El Mercurio, lunes 7 de febrero de 2005.
Opinión

Los jueces y la política

Lucas Sierra I..

La judicatura ha estado siempre expuesta a la política, pero hoy lo está de una forma especialmente insidiosa.

Desde el punto de vista de su autonomía, los últimos 30 años no han sido buenos para los jueces en Chile. Esto no quiere decir que antes de 1973 hubo plena autonomía judicial. Por el contrario, esta autonomía ha estado amenazada por la política desde la independencia.

Quienes moldearon la república, inflamados por los ideales de la democracia y su regla de mayoría, vieron en los jueces una proyección de la monarquía. Los jueces no son electos y no responden a la mayoría. Tal como lo hacían en monarquía, sólo deben materializar el derecho, ciegos a la mayoría. Los jueces fueron vistos como un mal necesario que había que reducir sujetándolos a la regla de mayoría. De ahí el respeto al sentido literal de la ley, el poder limitado para declarar inconstitucional una ley, y la participación del gobierno en el reclutamiento, ascenso y finanzas de los jueces.

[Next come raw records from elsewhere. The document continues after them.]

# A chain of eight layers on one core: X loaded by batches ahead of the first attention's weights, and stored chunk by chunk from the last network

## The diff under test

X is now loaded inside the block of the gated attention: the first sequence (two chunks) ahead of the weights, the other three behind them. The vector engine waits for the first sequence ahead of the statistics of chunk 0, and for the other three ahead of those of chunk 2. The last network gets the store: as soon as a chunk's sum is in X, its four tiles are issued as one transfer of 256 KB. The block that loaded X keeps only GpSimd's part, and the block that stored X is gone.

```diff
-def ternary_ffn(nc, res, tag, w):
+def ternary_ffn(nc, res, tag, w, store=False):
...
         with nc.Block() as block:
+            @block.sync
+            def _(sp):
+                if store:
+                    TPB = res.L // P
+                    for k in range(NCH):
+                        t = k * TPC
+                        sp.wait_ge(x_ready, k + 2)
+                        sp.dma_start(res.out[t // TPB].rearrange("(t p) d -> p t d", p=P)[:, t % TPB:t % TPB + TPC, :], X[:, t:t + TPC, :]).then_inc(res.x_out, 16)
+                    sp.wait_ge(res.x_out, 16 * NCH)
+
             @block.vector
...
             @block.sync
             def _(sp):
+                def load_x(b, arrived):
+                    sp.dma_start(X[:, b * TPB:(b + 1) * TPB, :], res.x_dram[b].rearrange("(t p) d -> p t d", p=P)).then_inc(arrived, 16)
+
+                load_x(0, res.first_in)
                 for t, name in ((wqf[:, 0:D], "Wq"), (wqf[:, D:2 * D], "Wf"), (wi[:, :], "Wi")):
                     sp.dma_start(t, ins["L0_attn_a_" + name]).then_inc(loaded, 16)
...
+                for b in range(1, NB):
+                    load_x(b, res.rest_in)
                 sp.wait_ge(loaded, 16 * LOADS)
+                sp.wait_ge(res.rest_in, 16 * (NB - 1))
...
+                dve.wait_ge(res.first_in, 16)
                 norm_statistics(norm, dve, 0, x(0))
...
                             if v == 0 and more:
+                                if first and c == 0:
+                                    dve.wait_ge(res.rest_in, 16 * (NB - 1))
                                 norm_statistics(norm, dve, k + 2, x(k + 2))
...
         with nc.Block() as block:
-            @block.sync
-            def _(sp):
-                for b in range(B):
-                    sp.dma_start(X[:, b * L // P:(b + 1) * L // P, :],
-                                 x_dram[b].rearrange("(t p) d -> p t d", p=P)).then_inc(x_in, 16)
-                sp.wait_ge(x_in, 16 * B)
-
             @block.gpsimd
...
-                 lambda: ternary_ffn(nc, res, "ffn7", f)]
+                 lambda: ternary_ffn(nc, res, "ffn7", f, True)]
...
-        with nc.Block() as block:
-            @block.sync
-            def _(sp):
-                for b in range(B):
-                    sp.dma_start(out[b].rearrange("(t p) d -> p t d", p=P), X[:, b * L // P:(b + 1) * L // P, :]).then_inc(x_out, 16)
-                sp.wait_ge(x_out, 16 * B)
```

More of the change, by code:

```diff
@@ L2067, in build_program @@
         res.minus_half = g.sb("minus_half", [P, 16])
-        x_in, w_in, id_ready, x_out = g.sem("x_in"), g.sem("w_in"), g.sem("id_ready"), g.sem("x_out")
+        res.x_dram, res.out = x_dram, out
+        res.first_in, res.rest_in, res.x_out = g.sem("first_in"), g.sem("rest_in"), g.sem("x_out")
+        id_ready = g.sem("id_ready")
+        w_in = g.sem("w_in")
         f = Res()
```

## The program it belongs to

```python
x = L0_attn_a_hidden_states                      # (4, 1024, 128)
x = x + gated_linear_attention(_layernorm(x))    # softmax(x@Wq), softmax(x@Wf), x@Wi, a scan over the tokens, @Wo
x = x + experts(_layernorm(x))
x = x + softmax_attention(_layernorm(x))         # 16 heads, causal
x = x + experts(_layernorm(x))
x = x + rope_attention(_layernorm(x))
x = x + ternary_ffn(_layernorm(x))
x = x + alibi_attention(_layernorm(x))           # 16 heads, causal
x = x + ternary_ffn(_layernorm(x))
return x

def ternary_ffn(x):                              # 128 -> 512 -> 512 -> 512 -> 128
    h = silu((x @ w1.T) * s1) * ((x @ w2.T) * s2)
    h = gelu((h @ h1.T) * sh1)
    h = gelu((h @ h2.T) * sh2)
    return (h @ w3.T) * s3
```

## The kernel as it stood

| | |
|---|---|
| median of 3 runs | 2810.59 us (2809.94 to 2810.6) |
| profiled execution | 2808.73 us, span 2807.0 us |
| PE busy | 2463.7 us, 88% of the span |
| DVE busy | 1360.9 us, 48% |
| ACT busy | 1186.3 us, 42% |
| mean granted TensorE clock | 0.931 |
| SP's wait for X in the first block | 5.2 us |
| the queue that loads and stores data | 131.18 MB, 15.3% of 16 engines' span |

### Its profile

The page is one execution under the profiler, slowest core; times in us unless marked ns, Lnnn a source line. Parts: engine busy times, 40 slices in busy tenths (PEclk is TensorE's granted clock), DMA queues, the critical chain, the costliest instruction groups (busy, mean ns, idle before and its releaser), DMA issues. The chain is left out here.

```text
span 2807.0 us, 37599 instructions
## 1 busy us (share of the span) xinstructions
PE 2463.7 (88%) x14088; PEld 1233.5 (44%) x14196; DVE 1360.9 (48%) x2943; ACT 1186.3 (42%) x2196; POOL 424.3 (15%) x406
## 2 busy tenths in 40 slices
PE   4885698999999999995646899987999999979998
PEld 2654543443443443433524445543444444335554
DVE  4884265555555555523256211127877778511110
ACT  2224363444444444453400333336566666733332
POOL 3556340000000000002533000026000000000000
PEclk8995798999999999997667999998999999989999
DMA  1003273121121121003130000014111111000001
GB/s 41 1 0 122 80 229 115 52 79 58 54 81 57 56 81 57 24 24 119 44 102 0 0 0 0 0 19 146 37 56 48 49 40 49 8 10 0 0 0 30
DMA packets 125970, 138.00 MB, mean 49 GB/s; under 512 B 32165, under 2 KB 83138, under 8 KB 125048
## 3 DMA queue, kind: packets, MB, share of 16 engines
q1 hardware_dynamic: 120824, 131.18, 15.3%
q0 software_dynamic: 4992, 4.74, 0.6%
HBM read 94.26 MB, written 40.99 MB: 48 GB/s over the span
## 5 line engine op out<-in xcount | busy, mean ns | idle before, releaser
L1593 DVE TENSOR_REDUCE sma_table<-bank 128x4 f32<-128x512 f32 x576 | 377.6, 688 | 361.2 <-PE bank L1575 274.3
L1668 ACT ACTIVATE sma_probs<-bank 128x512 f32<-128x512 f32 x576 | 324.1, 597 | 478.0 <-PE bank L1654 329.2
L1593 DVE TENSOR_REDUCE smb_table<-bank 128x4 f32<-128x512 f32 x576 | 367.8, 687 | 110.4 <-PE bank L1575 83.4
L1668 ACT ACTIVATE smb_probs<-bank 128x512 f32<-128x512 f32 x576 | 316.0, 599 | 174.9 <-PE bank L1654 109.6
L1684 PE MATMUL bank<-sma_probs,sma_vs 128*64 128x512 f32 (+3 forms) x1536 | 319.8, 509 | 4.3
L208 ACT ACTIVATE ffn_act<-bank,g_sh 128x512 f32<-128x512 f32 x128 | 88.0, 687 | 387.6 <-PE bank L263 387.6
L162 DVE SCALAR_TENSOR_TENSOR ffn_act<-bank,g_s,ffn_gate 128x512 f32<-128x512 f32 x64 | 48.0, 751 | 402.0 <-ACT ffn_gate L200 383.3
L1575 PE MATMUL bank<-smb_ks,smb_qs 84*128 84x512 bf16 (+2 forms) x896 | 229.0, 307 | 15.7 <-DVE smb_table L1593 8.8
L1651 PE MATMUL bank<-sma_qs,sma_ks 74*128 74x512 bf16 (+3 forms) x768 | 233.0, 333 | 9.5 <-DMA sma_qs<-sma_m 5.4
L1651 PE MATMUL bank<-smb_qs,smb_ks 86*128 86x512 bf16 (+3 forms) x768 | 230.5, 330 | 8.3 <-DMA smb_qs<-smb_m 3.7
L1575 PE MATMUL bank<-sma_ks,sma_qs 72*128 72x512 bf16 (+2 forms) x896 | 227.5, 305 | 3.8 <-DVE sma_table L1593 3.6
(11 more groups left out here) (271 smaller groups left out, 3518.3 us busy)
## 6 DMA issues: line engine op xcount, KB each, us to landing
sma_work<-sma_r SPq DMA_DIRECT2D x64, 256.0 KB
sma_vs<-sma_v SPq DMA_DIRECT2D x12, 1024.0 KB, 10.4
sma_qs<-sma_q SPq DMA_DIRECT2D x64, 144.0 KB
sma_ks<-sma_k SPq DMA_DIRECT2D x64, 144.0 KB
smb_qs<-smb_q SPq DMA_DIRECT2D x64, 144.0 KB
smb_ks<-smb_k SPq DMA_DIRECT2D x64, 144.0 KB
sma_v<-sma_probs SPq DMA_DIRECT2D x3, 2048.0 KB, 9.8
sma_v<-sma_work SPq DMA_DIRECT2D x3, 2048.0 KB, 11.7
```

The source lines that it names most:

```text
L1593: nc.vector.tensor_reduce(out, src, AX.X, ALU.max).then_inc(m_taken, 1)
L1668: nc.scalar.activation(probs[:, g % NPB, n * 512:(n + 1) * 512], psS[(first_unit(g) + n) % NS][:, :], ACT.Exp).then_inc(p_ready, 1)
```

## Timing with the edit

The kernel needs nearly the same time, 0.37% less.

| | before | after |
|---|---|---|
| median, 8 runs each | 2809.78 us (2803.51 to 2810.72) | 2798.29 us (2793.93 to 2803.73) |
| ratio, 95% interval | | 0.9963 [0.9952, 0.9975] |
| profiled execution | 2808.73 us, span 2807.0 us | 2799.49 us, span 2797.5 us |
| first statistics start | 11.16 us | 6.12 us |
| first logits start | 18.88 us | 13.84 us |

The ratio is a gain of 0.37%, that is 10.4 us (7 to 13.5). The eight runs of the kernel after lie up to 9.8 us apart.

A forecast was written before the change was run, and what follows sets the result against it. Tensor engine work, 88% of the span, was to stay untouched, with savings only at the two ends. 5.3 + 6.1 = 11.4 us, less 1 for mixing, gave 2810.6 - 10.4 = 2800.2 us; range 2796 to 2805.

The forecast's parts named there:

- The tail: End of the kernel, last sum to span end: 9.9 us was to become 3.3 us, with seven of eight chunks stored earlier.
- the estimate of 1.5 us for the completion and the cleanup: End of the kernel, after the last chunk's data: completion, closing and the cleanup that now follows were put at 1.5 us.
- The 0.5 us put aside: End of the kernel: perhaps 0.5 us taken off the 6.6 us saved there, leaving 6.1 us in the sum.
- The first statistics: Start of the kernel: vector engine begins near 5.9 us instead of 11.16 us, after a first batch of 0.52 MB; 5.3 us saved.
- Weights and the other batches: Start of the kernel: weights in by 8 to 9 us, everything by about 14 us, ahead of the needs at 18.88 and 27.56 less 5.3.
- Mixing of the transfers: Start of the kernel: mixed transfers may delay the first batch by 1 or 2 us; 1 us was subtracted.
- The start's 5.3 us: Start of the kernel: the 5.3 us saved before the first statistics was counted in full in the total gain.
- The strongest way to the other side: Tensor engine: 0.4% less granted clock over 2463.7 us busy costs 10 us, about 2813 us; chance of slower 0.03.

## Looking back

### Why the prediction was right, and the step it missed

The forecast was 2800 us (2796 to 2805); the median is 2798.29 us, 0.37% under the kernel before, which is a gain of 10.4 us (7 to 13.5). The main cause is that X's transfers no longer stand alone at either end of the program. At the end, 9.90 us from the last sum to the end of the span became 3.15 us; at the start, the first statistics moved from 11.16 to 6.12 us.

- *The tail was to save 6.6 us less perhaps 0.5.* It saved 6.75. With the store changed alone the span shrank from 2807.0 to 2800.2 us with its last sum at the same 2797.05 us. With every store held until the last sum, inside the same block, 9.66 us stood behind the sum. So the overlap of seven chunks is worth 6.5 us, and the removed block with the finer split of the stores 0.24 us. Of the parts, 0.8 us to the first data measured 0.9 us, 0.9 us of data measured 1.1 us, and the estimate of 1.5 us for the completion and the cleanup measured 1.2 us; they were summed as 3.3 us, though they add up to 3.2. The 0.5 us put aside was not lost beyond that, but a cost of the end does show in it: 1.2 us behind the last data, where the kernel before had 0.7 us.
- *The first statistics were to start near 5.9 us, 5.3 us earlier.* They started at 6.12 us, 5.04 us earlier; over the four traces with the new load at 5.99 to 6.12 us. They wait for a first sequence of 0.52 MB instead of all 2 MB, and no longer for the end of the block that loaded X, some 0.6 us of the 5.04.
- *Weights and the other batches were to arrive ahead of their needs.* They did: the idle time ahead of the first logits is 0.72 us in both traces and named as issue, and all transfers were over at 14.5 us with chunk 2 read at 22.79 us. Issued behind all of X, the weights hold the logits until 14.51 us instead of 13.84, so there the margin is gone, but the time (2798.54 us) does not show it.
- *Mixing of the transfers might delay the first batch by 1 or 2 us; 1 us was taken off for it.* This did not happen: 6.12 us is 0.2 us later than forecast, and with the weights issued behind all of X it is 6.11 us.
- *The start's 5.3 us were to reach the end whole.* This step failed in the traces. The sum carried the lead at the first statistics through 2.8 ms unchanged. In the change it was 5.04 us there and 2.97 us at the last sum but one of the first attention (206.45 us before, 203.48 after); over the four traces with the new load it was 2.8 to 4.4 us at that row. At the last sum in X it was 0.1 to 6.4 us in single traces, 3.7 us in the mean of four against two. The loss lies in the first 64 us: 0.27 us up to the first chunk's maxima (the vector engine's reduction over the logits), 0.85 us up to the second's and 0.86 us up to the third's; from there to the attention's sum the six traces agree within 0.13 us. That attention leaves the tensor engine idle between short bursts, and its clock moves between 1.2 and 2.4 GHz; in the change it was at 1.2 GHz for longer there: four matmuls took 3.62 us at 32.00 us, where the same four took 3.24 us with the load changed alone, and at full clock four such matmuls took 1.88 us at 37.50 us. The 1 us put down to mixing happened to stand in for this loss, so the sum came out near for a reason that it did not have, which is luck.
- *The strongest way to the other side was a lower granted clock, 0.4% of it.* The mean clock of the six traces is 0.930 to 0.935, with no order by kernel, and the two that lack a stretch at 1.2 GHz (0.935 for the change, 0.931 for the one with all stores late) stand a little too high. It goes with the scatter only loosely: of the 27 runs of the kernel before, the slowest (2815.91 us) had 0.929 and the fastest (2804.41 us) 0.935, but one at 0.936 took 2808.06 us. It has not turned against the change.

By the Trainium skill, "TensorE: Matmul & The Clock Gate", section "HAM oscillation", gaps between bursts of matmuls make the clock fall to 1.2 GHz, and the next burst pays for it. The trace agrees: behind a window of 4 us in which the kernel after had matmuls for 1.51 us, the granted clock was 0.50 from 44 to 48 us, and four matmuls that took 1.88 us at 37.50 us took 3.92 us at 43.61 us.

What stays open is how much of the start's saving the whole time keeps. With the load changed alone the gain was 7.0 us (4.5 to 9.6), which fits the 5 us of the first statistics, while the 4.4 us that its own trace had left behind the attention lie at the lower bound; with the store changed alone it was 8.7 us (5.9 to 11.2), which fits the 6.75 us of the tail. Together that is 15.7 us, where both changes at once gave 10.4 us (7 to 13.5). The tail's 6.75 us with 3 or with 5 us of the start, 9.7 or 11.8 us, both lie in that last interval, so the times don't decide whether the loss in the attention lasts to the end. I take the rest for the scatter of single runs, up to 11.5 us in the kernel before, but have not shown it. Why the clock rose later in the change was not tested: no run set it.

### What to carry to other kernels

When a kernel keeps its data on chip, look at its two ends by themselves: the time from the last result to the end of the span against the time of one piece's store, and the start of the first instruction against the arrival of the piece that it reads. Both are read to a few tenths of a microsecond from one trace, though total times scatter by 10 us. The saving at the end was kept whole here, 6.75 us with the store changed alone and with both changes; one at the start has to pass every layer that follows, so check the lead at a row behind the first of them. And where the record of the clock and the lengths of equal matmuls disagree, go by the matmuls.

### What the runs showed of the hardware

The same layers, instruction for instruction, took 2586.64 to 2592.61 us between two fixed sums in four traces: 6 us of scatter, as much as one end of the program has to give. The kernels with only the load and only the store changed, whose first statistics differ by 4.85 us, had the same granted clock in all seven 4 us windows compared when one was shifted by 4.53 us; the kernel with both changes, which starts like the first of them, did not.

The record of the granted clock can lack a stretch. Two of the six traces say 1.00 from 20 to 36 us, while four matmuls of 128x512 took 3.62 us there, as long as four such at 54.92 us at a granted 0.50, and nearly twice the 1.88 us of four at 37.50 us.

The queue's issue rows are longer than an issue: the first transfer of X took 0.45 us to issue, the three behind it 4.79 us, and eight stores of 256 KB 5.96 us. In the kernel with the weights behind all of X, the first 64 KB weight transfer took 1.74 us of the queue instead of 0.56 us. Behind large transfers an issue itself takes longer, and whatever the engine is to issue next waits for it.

No es raro que en 1837 Andrés Bello haya escrito: «los jueces son delegados del poder ejecutivo.

Los jueces, por tanto, han estado siempre expuestos a la política, aunque con una intensidad variable. La dictadura de Ibáñez, por ejemplo, fue un caso de intervención brutal. Algo parecido ocurrió tras 1973. Son elocuentes las palabras ante la Corte Suprema de Hugo Rosende, el astuto operador judicial de Pinochet: «Si yo fuera sensible tendría que hablar con lágrimas en los ojos, porque esta Corte ha podido estar rodeada, sitiada militarmente.» Desde 1990, la judicatura ha seguido expuesta. De un modo menos brutal, pero no menos grave.

Sobre los jueces se ha descargado una responsabilidad que no les pertenece, pues, antes que nada, es política: qué hacer con las violaciones a los derechos humanos. Un primer hito fue la carta a la judicatura del Presidente Aylwin con su opinión sobre cómo proceder en los casos que podían estar bajo la amnistía de 1978. Fue el signo de un sistema político incapaz, por falta de voluntad o incompetencia, de hacerse cargo de una amnistía defectuosa, pues más que perdón es un autoperdón, y porque con ella se trató de hacer olvidar crímenes inolvidables, como el desaparecimiento de personas.

La judicatura comenzó así a crisparse desde dentro, debiendo recurrir a una ficción que, como el secuestro permanente, le ayuda a avanzar en el laberinto en que fue puesta, pero la aleja del sentido común y sienta un negativo precedente sobre el principio de inocencia de los imputados.

El hito más reciente es el acuerdo de la Corte Suprema que fija un plazo a estas causas. No es razonable que una causa judicial se eternice, pero la forma en que se llegó a esto parece impresentable por, al menos, dos razones. Primero, porque se desconoce la cara interna de la autonomía judicial: los jueces también deben ser autónomos entre ellos. Segundo, porque un órgano sin representación democrática ha tomado una decisión que, en el fondo, es política y corresponde a los colegisladores.